It has been fourteen years since my wife retired as Director of IPG Keningau in 2011. Of all the places on campus, the Director’s quarters is perhaps the one I feel most deeply connected to. For three memorable years, from 2008 to 2011, this was the place she called “home.”
By then, our family home was already a quieter one. All three of our children had left the nest - the older two building their careers overseas, and our youngest pursuing university studies abroad. Our family home, therefore, became a space of quiet evenings and solitary mornings.

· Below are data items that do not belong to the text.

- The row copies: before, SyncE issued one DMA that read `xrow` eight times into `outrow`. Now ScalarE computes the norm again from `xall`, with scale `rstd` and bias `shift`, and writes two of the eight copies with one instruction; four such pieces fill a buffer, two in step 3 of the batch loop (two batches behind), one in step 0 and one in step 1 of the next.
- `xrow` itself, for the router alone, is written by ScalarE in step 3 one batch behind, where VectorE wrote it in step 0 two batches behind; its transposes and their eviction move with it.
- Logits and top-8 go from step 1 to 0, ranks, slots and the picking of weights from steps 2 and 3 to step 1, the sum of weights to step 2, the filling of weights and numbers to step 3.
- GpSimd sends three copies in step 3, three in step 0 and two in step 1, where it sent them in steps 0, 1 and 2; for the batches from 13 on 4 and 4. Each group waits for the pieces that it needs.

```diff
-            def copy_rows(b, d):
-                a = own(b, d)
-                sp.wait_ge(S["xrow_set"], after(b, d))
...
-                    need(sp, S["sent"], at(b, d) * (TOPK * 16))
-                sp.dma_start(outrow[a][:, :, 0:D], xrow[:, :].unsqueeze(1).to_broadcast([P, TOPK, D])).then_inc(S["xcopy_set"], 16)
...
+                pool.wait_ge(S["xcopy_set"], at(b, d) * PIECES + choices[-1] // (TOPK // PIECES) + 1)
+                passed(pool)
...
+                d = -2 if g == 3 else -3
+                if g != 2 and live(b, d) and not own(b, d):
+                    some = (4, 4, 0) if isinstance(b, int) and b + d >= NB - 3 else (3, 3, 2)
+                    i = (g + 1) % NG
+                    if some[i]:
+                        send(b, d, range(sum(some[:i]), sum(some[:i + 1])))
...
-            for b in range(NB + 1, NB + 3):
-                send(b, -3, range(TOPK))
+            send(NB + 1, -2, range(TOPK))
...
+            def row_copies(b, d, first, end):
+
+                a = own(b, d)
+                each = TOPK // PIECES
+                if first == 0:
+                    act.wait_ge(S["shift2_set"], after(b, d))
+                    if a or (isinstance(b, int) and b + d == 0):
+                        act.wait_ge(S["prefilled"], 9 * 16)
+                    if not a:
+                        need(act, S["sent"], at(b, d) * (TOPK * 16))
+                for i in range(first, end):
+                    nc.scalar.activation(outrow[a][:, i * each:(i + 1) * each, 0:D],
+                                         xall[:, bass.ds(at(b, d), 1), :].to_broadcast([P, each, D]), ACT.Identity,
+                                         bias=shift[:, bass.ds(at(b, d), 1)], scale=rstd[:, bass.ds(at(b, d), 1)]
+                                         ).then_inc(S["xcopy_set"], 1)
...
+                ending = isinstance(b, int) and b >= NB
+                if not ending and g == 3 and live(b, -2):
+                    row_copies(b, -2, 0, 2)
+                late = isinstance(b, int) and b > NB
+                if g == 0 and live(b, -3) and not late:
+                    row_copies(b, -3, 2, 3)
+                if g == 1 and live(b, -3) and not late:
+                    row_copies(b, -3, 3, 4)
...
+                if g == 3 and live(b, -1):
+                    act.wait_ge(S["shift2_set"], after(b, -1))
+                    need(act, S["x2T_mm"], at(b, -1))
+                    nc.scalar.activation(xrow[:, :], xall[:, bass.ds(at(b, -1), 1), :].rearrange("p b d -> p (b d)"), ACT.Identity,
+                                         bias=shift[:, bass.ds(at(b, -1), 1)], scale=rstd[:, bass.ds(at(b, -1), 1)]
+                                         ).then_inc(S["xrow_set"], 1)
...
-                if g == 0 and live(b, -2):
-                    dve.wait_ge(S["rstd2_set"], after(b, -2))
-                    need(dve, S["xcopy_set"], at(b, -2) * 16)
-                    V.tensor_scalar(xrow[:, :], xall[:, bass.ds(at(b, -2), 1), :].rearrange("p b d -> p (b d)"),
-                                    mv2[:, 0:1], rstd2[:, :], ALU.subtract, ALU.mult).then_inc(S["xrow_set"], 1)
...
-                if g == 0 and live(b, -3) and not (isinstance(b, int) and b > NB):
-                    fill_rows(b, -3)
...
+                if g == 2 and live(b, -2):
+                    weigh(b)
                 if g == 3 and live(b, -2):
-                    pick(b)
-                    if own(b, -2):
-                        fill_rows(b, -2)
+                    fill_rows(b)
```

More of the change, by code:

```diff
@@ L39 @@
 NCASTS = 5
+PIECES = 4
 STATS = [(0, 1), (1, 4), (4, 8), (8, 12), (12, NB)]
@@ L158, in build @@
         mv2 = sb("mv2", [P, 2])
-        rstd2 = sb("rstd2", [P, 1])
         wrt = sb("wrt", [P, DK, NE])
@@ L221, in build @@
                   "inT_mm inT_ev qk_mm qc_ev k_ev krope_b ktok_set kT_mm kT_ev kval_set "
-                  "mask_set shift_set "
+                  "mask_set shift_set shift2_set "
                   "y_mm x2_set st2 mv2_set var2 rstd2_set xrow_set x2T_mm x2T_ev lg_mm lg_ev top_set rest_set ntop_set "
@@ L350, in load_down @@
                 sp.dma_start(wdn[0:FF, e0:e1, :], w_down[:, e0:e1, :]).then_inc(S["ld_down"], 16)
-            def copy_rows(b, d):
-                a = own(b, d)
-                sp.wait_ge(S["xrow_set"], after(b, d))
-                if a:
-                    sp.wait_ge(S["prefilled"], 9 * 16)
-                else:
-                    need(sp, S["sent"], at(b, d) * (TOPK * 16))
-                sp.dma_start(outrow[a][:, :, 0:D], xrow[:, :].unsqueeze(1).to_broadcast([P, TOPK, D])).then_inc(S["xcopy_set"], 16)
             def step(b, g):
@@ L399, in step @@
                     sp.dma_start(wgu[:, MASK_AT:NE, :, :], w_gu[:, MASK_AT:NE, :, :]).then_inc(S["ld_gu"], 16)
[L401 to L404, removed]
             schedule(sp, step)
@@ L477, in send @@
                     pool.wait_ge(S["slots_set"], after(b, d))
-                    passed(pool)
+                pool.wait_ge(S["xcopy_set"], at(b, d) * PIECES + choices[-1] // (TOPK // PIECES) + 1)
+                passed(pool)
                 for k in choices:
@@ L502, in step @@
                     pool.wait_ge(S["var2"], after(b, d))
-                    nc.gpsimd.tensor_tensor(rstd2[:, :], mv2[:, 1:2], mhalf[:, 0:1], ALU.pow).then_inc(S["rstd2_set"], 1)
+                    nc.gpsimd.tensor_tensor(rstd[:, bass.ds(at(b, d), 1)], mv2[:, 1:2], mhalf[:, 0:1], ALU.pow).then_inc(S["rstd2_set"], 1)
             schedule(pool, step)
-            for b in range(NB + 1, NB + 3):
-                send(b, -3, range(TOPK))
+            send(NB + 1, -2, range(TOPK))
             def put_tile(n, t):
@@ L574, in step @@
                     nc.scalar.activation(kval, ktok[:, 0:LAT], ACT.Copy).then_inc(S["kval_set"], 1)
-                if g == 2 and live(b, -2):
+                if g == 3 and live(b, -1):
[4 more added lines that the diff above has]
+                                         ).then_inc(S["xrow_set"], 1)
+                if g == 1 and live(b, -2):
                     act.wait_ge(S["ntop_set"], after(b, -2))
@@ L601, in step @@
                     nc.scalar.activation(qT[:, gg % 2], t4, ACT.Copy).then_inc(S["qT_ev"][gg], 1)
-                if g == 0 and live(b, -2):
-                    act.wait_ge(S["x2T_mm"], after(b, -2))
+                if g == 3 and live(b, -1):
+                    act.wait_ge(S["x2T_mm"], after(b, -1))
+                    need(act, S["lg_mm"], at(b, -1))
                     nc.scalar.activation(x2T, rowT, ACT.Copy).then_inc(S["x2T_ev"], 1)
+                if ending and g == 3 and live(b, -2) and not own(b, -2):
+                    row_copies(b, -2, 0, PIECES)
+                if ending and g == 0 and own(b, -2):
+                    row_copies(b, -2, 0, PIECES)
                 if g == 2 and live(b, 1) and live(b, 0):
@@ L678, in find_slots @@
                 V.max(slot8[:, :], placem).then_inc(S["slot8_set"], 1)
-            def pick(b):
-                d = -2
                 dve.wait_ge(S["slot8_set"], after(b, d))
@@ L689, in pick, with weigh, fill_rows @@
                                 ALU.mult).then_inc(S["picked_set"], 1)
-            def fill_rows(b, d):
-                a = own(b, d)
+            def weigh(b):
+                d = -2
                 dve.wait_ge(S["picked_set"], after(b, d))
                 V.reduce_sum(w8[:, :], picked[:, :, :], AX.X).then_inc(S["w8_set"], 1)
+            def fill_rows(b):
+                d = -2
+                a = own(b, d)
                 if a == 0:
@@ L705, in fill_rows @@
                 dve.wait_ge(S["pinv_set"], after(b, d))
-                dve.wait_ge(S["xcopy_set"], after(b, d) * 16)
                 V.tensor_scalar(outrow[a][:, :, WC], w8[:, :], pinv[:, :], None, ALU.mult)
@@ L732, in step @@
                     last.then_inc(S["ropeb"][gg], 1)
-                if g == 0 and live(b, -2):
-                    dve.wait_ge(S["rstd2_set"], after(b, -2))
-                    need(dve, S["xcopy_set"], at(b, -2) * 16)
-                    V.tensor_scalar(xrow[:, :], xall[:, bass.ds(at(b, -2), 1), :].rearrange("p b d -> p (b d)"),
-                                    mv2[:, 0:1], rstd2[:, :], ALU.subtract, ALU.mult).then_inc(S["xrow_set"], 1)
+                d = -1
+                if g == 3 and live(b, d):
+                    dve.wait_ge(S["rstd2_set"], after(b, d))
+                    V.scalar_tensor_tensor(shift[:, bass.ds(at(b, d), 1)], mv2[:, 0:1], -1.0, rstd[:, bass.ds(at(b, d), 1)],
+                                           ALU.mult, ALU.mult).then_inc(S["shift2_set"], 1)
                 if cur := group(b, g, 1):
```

Many of her predecessors - particularly the female Directors - had chosen not to live alone, often inviting a few trusted students to occupy the spare rooms and provide companionship at night. My wife, however, decided otherwise. She chose to stay alone - a decision that, in hindsight, revealed not only her independence but also her quiet courage. It was a choice that reflected both her strength of character and her willingness to embrace solitude with grace.
During her tenure, my weekdays were spent alone in Kota Kinabalu. She would return home on Friday evenings and leave again as early as 5 a.m. on Monday. Whenever her official duties kept her in Keningau over the weekends, I preferred to travel there and spend those days with her. The 115-kilometre drive from Kota Kinabalu to Keningau became a familiar ritual - sometimes setting off at 5:30 p.m., other times as late as 8.00 p.m.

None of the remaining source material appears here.